PROBLEM DESCRIPTION | Print out the entries that follow exactly, missing none.

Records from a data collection
--*--

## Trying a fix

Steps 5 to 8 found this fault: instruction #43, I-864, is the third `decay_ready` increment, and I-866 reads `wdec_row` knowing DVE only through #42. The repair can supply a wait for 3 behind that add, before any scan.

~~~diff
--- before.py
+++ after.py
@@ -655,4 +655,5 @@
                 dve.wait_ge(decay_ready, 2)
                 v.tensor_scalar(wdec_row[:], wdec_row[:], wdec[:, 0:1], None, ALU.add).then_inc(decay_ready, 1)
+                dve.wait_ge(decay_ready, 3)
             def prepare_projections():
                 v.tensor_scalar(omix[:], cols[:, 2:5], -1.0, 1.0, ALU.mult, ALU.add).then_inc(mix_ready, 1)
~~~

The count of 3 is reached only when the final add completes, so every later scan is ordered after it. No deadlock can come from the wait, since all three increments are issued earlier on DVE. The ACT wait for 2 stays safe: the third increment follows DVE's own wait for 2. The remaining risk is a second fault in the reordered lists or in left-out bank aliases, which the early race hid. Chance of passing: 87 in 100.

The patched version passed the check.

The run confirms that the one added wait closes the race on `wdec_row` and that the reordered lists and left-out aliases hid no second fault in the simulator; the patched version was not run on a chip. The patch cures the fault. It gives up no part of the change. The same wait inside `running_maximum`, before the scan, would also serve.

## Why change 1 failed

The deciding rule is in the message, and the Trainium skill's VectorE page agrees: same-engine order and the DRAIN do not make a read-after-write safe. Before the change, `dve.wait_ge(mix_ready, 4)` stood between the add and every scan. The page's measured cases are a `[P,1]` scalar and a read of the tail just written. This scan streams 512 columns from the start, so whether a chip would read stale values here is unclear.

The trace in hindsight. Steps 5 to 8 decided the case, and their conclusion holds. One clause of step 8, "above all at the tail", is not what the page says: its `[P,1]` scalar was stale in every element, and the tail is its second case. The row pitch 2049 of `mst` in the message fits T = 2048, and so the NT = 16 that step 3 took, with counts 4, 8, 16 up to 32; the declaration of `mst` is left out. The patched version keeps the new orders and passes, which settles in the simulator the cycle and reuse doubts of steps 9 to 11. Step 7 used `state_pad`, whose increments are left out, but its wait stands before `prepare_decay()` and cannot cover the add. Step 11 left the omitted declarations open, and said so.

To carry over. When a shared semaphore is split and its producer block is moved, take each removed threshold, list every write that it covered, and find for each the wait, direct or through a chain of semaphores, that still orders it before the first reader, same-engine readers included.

--*--

ANSWER SECTION |
## Trying a fix

Steps 5 to 8 found this fault: instruction #43, I-864, is the third `decay_ready` increment, and I-866 reads `wdec_row` knowing DVE only through #42. The repair can supply a wait for 3 behind that add, before any scan.

~~~diff
--- before.py
+++ after.py
@@ -655,4 +655,5 @@
                 dve.wait_ge(decay_ready, 2)
                 v.tensor_scalar(wdec_row[:], wdec_row[:], wdec[:, 0:1], None, ALU.add).then_inc(decay_ready, 1)
+                dve.wait_ge(decay_ready, 3)
             def prepare_projections():
                 v.tensor_scalar(omix[:], cols[:, 2:5], -1.0, 1.0, ALU.mult, ALU.add).then_inc(mix_ready, 1)
~~~

The count of 3 is reached only when the final add completes, so every later scan is ordered after it. No deadlock can come from the wait, since all three increments are issued earlier on DVE. The ACT wait for 2 stays safe: the third increment follows DVE's own wait for 2. The remaining risk is a second fault in the reordered lists or in left-out bank aliases, which the early race hid. Chance of passing: 87 in 100.

The patched version passed the check.

The run confirms that the one added wait closes the race on `wdec_row` and that the reordered lists and left-out aliases hid no second fault in the simulator; the patched version was not run on a chip. The patch cures the fault. It gives up no part of the change. The same wait inside `running_maximum`, before the scan, would also serve.

## Why change 1 failed

The deciding rule is in the message, and the Trainium skill's VectorE page agrees: same-engine order and the DRAIN do not make a read-after-write safe. Before the change, `dve.wait_ge(mix_ready, 4)` stood between the add and every scan. The page's measured cases are a `[P,1]` scalar and a read of the tail just written. This scan streams 512 columns from the start, so whether a chip would read stale values here is unclear.

The trace in hindsight. Steps 5 to 8 decided the case, and their conclusion holds. One clause of step 8, "above all at the tail", is not what the page says: its `[P,1]` scalar was stale in every element, and the tail is its second case. The row pitch 2049 of `mst` in the message fits T = 2048, and so the NT = 16 that step 3 took, with counts 4, 8, 16 up to 32; the declaration of `mst` is left out. The patched version keeps the new orders and passes, which settles in the simulator the cycle and reuse doubts of steps 9 to 11. Step 7 used `state_pad`, whose increments are left out, but its wait stands before `prepare_decay()` and cannot cover the add. Step 11 left the omitted declarations open, and said so.

To carry over. When a shared semaphore is split and its producer block is moved, take each removed threshold, list every write that it covered, and find for each the wait, direct or through a chain of semaphores, that still orders it before the first reader, same-engine readers included.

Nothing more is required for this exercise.